The last 7 months of our venture

Roughly a year ago I joined a venture which would become one of the most memorable and teaching journey in my career, that I had a chance to be a part of so far.

This is my point of view on the last days of probably the most dynamic and exciting investment fund a.k.a. development studio a.k.a. start-up that took place in Romania by today’s date. Which is also a very dead one at this moment.
With this article I will try to explain some reasoning behind such a long transitioning and the motivation behind our closing.


I joined Geekcelerator in late April as the tech lead. There, my responsibilities included, but were not limited to tech advisory and development, but also on helping the fund transition into something more like Betaworks: an investment studio with its own projects and team.

DOERS #

We were pretty sure we should be focusing on entrepreneurship tools. Software someone would use to understand and learn about start-ups and early business.

The secret to getting rich during a gold rush is to sell pickaxes and shovels not dig for gold.

Following the same concept we came up with the content management for accelerators idea which seemed more like a business canvas editor on steroids. We even came up with a marketplace approach within a couple of iterations. Which was definitely a smart way of delivering such content for our users.

DOERS v1

DOERS v1 was shipped by the end of May. V2 was deployed late August. And while Techpeaks event in Trento was a great opportunity to confirm dogfooding is good, we understood that what we are building if just fun and nice to have. And that San-Francisco wouldn’t buy DOERS the way it was back then, actually no one would.

September was all about product development. Collaboration was what our product was missing, and it was what we were working hard to get right. This might have sound naive back then, but collaboration/communication is actually the only thing we should have cared about. We got that only later.

DOERS v3

By the end of October, early November we shipped discussion support for our boards. This also included an immense shift to a new direction where the major features were bringing our tool closer to decision making and workflow management rather the initial positioning. Some sort of Discourse for enterprise if I may.

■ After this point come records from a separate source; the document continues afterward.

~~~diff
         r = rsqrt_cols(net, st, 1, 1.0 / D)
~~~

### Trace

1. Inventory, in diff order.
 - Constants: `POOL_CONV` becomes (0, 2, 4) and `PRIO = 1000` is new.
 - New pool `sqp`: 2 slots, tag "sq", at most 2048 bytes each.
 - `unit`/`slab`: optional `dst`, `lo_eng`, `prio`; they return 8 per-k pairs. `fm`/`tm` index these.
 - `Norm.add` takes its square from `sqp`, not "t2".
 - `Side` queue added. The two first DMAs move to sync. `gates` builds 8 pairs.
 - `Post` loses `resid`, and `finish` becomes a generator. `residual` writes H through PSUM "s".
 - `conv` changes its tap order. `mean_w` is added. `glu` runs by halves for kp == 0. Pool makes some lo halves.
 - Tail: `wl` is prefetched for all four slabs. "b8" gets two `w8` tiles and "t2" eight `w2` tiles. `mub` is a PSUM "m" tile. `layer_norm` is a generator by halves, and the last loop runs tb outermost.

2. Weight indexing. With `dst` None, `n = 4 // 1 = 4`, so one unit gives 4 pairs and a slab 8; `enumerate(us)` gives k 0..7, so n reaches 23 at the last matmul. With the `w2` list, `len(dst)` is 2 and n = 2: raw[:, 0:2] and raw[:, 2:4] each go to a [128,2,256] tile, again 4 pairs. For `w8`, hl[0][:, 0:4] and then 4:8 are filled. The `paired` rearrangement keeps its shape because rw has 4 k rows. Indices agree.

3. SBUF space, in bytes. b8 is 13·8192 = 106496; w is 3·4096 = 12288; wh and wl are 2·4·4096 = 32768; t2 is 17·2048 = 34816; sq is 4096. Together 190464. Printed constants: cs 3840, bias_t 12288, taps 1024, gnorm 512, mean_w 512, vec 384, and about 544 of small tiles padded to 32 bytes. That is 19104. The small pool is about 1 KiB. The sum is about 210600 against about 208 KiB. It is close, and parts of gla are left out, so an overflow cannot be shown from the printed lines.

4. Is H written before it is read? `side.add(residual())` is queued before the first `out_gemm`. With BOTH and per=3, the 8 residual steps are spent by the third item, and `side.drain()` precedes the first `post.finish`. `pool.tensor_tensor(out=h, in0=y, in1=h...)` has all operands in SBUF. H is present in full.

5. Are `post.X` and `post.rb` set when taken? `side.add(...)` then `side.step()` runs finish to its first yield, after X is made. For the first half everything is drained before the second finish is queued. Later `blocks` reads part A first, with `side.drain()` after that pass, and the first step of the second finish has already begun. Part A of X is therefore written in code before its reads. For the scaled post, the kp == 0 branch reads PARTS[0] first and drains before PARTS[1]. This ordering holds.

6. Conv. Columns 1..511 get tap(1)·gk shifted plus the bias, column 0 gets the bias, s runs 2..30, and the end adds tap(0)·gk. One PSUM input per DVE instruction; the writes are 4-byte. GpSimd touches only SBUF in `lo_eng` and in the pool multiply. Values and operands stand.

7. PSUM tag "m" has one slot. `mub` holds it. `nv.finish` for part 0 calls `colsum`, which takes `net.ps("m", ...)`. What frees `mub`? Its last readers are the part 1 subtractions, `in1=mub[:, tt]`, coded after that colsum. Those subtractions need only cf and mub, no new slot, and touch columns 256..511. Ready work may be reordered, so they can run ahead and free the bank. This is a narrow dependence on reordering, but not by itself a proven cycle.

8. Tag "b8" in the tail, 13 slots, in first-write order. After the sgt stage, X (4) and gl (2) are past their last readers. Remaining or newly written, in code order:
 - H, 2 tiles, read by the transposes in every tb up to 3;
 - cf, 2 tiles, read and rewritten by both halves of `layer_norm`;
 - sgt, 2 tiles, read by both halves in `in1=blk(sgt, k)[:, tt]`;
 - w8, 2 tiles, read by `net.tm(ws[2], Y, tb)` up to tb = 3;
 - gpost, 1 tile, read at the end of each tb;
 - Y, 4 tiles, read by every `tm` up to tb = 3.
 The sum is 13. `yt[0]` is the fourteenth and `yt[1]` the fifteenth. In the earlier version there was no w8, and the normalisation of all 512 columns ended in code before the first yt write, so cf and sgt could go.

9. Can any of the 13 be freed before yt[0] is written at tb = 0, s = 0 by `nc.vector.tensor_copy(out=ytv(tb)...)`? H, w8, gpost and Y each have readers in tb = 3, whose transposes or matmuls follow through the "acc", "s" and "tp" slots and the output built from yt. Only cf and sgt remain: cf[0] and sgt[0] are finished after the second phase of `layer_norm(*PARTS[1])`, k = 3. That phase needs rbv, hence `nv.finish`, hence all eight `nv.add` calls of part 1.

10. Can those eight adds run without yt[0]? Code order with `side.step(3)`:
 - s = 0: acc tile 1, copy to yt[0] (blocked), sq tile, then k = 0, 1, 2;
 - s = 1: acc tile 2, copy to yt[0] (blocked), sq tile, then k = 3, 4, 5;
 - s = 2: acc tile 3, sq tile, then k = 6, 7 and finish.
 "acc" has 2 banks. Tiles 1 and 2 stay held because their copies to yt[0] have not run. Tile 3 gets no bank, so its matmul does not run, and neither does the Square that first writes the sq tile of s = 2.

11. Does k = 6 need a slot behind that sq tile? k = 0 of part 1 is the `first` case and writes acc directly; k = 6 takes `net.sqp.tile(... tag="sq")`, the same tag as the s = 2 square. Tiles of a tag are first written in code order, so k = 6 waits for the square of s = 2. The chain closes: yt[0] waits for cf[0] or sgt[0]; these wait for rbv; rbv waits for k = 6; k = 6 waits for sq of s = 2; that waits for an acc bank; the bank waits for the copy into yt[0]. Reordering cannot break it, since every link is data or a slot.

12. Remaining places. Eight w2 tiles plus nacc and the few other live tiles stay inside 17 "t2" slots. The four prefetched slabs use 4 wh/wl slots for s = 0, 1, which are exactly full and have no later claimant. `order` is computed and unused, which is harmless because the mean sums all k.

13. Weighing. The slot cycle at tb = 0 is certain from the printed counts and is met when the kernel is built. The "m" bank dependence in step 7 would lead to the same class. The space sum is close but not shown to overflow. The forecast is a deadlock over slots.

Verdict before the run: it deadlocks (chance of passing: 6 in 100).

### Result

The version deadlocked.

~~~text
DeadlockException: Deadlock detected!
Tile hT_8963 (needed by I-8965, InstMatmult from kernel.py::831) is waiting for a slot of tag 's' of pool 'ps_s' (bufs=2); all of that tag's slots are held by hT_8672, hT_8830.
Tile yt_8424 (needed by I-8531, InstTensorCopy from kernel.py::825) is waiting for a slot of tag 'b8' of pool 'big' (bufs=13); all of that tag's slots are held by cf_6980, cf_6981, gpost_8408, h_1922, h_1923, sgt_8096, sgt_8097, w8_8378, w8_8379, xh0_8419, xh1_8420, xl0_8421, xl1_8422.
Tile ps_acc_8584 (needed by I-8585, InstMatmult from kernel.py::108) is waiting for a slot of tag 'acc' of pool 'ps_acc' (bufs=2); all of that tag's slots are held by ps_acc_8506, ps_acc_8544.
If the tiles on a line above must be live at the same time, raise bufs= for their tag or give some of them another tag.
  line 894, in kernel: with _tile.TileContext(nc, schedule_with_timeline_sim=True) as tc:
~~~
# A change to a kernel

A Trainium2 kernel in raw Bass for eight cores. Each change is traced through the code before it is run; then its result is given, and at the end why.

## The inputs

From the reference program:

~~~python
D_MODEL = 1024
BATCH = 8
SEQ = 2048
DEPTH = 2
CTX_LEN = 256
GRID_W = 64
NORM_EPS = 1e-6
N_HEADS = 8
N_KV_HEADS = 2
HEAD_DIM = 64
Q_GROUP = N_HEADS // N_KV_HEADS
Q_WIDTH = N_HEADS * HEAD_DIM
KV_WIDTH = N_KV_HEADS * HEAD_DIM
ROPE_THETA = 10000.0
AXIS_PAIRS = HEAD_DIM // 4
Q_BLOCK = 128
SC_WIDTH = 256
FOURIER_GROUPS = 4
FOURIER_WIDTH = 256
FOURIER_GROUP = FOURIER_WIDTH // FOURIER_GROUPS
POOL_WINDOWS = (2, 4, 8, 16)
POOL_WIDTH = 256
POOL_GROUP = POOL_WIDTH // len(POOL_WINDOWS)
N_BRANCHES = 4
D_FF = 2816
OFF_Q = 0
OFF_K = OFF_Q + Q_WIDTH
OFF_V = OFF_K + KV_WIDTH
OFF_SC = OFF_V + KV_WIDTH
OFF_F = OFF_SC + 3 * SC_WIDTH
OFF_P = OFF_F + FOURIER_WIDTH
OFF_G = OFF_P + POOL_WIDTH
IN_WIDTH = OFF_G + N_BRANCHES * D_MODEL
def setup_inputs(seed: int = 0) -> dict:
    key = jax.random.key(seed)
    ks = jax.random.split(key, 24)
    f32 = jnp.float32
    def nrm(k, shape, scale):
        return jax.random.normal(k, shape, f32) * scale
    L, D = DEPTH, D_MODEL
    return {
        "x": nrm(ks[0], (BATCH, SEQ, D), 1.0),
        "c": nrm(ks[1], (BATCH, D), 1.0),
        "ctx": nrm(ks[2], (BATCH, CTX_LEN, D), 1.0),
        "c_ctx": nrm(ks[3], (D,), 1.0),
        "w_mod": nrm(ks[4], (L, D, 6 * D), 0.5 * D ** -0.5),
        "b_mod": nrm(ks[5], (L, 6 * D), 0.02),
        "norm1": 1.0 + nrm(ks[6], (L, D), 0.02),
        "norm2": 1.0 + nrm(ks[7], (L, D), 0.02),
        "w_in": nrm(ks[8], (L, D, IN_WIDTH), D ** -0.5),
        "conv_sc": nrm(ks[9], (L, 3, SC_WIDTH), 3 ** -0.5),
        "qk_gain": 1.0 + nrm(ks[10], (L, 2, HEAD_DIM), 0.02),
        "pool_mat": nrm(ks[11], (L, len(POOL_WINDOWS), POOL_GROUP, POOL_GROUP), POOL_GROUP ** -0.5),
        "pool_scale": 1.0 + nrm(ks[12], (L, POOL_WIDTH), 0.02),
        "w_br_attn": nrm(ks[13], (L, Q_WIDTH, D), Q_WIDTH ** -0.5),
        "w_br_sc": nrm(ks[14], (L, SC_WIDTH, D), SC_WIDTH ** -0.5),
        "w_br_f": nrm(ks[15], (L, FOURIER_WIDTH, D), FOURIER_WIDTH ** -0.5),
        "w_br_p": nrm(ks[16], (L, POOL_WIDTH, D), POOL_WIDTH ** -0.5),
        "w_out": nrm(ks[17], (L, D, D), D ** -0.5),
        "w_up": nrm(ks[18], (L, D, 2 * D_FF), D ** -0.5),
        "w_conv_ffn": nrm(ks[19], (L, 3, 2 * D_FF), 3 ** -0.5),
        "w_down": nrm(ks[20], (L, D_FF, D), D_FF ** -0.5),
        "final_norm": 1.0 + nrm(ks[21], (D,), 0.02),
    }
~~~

San-Francisco and the closing of the fund #

October was a full month. In order to prepare for the fundraising we had to decide who are we and what do we want to do. The old investment fund entity was by far the last title you want to keep on the business card when asking for money from a VC. This and the fact that the only thing left from Geekcelerator was our team and some seed money, made it even less worth keeping.

Geekcelerator had to go. The official announcement was published in December, although we were Founden for already two months. Our investors were updated and Founden was creating tools for entrepreneurs.

The purpose of our travel to San-Francisco was exclusively customer validation and fundraising for the new entity. After less than a month there, this led to another shift in product.
Too generic, too little market, not too challenging to be worth an investment, is what we’ve been told.

Google Wave approach #

We had money until December, which was like two more months we could only afford. Due to the lack of any news lately, we experienced a big moral breakdown in November. This paid an important role in the development of the next events in our product.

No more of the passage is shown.